Filter the entries and keep only the lines where the string "packets" appears.
▼
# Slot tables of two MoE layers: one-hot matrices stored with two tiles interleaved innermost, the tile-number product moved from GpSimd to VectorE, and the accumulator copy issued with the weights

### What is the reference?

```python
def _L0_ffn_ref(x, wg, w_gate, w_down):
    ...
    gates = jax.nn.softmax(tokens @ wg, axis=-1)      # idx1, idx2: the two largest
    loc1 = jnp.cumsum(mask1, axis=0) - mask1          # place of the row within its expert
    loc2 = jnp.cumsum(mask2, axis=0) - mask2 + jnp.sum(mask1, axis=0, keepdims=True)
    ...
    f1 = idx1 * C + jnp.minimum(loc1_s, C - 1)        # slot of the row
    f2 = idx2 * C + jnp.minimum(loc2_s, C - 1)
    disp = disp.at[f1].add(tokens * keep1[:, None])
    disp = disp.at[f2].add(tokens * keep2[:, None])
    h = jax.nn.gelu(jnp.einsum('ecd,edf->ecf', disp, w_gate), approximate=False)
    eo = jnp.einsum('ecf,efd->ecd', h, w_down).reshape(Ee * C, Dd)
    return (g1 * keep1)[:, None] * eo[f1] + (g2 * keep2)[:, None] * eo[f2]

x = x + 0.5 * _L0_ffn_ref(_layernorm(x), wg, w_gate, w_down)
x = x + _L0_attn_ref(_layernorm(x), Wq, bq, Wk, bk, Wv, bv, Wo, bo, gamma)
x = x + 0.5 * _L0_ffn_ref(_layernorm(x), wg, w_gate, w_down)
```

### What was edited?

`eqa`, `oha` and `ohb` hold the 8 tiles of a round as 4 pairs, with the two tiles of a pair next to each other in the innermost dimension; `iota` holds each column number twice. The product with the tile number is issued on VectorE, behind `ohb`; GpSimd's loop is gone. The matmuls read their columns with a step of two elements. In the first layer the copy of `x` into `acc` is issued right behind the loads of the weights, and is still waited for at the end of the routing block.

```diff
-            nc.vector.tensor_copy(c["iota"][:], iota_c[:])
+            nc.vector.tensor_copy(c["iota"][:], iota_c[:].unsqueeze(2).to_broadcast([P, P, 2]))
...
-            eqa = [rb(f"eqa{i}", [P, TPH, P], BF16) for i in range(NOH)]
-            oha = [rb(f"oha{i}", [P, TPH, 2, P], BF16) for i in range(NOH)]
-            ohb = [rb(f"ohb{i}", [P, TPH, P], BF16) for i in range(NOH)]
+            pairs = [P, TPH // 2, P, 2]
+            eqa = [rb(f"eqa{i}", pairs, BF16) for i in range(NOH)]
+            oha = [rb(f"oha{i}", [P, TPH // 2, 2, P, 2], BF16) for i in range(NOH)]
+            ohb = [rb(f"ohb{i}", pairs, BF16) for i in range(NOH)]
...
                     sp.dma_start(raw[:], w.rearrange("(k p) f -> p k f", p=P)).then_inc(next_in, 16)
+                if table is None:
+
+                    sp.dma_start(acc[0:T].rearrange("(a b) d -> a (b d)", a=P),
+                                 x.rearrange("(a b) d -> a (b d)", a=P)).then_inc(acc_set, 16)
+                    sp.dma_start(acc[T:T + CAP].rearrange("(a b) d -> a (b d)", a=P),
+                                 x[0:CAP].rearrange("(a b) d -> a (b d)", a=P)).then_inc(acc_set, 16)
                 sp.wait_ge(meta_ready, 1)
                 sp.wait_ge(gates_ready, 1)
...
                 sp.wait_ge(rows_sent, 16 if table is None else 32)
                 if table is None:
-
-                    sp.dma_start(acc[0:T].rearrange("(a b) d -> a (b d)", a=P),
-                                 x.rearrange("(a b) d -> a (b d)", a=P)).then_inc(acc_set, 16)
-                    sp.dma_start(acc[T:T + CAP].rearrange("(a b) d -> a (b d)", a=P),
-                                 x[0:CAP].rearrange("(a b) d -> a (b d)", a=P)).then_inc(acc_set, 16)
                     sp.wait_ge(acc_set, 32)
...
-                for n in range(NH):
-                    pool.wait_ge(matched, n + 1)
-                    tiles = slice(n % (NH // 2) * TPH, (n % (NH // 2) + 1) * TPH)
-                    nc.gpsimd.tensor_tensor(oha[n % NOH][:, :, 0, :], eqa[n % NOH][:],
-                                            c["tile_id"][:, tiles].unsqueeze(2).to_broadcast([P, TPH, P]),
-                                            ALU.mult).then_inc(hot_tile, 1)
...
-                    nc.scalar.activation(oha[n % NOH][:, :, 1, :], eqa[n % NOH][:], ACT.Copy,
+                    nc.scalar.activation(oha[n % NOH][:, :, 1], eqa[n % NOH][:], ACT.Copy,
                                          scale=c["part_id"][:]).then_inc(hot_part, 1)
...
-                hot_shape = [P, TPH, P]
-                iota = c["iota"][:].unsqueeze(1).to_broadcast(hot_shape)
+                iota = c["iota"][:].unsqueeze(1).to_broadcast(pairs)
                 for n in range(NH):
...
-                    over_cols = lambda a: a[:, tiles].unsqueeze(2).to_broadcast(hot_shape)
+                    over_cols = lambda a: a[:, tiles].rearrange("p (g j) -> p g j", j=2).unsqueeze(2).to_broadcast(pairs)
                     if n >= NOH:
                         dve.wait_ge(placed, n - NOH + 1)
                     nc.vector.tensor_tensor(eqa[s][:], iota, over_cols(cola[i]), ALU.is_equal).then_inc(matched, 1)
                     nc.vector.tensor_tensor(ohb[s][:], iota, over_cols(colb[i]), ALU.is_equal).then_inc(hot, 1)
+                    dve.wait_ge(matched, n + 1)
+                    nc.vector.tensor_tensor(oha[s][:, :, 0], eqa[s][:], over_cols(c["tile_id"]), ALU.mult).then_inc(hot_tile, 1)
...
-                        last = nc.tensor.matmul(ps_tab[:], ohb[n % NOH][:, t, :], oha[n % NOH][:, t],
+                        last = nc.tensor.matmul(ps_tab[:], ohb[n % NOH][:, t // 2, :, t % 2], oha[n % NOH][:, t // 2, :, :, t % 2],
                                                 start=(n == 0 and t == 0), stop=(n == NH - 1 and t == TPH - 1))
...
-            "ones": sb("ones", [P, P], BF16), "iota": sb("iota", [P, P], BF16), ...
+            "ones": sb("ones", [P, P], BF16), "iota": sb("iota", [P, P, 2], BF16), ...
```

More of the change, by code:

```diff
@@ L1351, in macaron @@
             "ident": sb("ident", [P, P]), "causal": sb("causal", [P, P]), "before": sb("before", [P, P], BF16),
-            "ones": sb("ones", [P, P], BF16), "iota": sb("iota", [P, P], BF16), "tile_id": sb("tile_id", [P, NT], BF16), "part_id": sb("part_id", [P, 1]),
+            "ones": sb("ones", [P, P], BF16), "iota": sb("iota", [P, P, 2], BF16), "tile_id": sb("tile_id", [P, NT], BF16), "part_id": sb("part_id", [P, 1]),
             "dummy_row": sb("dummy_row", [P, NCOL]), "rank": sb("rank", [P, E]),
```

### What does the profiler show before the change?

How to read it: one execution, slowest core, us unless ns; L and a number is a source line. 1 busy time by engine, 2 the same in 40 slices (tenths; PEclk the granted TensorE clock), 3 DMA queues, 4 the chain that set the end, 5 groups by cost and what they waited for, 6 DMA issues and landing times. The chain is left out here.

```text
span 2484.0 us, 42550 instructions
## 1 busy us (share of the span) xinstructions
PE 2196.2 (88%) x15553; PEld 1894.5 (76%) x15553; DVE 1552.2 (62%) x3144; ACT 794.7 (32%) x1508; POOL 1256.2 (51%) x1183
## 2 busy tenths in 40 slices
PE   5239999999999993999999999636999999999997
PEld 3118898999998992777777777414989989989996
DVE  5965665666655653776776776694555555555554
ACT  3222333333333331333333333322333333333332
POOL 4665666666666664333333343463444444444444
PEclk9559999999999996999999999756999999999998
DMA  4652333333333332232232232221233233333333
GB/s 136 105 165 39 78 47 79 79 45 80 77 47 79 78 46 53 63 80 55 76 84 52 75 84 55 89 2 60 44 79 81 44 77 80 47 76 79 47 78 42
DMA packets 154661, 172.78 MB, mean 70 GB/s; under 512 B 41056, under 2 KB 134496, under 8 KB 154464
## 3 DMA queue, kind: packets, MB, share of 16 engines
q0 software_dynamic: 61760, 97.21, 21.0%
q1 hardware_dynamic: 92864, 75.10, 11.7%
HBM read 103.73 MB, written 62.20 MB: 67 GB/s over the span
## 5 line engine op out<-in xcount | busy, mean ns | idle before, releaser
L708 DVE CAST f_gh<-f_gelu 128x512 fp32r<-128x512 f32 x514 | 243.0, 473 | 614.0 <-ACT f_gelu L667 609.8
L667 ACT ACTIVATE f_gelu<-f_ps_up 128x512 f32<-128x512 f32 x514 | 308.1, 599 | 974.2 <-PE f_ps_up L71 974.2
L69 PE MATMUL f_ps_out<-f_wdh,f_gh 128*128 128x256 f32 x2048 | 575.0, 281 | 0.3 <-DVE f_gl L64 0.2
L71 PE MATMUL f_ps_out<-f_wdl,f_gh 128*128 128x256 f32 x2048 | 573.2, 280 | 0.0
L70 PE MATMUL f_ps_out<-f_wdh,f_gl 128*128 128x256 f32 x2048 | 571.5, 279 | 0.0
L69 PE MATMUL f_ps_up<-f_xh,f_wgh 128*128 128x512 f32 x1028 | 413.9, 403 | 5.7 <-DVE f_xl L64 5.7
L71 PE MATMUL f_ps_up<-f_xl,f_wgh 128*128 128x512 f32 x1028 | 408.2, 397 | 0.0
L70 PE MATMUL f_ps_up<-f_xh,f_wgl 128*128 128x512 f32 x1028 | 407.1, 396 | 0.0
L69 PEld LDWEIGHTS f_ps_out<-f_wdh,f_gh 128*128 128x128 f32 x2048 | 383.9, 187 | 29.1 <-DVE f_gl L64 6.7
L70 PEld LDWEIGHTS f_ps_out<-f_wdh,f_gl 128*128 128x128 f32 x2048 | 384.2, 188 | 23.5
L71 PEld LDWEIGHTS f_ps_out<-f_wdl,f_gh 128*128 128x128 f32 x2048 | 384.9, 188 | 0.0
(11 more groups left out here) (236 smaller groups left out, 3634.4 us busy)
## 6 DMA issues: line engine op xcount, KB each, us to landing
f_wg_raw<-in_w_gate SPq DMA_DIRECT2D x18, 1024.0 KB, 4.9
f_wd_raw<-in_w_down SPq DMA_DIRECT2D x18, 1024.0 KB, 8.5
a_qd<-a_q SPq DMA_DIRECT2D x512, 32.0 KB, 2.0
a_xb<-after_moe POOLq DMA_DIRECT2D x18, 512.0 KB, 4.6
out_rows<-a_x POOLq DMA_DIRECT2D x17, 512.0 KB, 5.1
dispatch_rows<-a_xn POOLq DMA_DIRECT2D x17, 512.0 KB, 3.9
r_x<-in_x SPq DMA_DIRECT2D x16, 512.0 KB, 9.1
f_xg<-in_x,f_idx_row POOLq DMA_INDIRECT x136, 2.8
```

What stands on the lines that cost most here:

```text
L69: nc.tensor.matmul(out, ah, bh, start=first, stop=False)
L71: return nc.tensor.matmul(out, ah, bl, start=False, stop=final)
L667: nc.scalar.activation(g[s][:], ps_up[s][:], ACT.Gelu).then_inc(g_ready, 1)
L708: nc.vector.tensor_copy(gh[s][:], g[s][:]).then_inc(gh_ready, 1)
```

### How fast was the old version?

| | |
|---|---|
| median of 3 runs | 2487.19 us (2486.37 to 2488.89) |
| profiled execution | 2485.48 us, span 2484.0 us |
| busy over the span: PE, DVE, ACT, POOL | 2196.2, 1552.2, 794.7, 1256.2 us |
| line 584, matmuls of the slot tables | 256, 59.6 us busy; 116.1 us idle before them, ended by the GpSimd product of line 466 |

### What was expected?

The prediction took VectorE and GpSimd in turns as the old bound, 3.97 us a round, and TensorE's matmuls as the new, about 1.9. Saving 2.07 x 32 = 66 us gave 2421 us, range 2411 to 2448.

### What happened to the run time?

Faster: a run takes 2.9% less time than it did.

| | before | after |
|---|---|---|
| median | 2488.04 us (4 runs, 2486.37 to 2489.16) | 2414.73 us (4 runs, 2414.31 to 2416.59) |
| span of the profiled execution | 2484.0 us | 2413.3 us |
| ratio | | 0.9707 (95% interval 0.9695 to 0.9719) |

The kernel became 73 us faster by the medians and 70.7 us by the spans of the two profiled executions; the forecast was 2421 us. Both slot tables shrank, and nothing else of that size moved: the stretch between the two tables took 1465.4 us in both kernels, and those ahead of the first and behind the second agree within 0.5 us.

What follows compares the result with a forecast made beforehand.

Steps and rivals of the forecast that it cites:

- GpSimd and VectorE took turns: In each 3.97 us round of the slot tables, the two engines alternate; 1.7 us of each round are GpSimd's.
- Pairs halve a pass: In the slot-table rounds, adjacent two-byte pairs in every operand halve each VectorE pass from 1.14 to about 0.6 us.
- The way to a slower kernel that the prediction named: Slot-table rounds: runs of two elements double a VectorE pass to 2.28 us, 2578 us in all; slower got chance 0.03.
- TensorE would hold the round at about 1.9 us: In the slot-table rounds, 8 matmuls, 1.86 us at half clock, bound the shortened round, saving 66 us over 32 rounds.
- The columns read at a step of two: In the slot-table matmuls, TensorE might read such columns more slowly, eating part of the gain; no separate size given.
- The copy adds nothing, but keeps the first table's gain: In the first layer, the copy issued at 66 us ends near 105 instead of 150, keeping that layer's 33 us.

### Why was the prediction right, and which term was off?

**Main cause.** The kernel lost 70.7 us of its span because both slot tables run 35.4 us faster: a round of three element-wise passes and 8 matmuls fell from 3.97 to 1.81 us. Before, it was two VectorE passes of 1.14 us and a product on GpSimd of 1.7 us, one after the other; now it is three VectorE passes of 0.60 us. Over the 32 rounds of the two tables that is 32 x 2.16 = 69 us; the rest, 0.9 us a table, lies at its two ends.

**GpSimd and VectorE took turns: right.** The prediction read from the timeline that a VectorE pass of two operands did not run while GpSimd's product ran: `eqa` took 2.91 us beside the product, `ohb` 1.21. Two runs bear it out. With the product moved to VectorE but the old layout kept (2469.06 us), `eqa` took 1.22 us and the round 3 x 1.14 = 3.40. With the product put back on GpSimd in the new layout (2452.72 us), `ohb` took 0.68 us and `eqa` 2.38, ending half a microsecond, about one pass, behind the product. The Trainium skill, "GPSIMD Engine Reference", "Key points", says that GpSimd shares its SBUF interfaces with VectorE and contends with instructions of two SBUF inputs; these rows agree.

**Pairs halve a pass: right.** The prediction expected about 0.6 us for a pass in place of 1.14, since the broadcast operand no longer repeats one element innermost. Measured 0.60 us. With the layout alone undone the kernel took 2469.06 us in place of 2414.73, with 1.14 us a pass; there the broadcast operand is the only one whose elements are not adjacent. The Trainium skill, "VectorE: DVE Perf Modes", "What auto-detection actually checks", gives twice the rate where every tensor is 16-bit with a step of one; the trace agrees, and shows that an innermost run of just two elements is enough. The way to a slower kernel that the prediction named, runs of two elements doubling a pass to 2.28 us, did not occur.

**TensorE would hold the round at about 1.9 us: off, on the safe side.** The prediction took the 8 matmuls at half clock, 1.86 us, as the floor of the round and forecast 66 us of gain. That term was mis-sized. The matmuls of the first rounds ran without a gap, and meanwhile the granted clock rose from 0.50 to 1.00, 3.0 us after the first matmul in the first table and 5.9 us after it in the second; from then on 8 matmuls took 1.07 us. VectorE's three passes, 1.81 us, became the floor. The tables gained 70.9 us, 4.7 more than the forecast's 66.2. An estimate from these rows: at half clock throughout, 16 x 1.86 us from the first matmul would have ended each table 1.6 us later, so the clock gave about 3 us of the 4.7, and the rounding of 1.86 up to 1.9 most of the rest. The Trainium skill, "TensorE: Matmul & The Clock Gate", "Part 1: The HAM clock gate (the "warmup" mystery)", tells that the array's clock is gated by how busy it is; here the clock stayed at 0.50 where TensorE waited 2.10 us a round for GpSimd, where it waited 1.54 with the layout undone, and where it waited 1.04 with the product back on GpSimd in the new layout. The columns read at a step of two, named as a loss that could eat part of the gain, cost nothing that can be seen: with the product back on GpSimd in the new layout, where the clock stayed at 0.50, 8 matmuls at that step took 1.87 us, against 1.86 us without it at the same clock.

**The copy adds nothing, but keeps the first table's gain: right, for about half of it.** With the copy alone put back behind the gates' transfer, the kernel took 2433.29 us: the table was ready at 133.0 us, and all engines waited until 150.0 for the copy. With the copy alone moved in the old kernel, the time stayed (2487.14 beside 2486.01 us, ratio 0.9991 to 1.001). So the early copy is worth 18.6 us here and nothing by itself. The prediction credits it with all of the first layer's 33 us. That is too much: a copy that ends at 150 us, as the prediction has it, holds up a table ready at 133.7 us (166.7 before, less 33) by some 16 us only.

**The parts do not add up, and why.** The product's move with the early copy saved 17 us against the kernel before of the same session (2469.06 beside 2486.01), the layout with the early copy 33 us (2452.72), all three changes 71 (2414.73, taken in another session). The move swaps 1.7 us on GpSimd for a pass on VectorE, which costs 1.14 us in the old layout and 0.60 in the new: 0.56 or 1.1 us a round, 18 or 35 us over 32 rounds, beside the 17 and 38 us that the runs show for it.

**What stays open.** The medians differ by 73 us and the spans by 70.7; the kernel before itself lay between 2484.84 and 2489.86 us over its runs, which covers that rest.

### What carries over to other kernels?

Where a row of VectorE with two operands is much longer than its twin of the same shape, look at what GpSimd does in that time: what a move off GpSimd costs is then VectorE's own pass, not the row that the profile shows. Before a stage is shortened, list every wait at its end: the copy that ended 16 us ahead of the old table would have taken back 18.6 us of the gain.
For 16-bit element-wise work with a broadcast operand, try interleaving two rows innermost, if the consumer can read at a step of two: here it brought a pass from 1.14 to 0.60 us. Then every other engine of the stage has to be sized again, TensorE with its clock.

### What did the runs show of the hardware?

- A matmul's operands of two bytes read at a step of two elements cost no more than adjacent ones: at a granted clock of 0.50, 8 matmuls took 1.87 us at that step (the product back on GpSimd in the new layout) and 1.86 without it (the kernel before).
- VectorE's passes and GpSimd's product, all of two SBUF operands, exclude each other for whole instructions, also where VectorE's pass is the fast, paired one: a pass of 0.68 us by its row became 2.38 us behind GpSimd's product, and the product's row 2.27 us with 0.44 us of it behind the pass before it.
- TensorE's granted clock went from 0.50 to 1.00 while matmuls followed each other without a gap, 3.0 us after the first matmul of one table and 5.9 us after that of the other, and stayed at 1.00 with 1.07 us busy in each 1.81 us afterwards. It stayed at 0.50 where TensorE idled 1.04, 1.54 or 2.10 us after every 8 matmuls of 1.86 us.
▲
ANSWER TO THIS EXERCISE
DMA packets 154661, 172.78 MB, mean 70 GB/s; under 512 B 41056, under 2 KB 134496, under 8 KB 154464
## 3 DMA queue, kind: packets, MB, share of 16 engines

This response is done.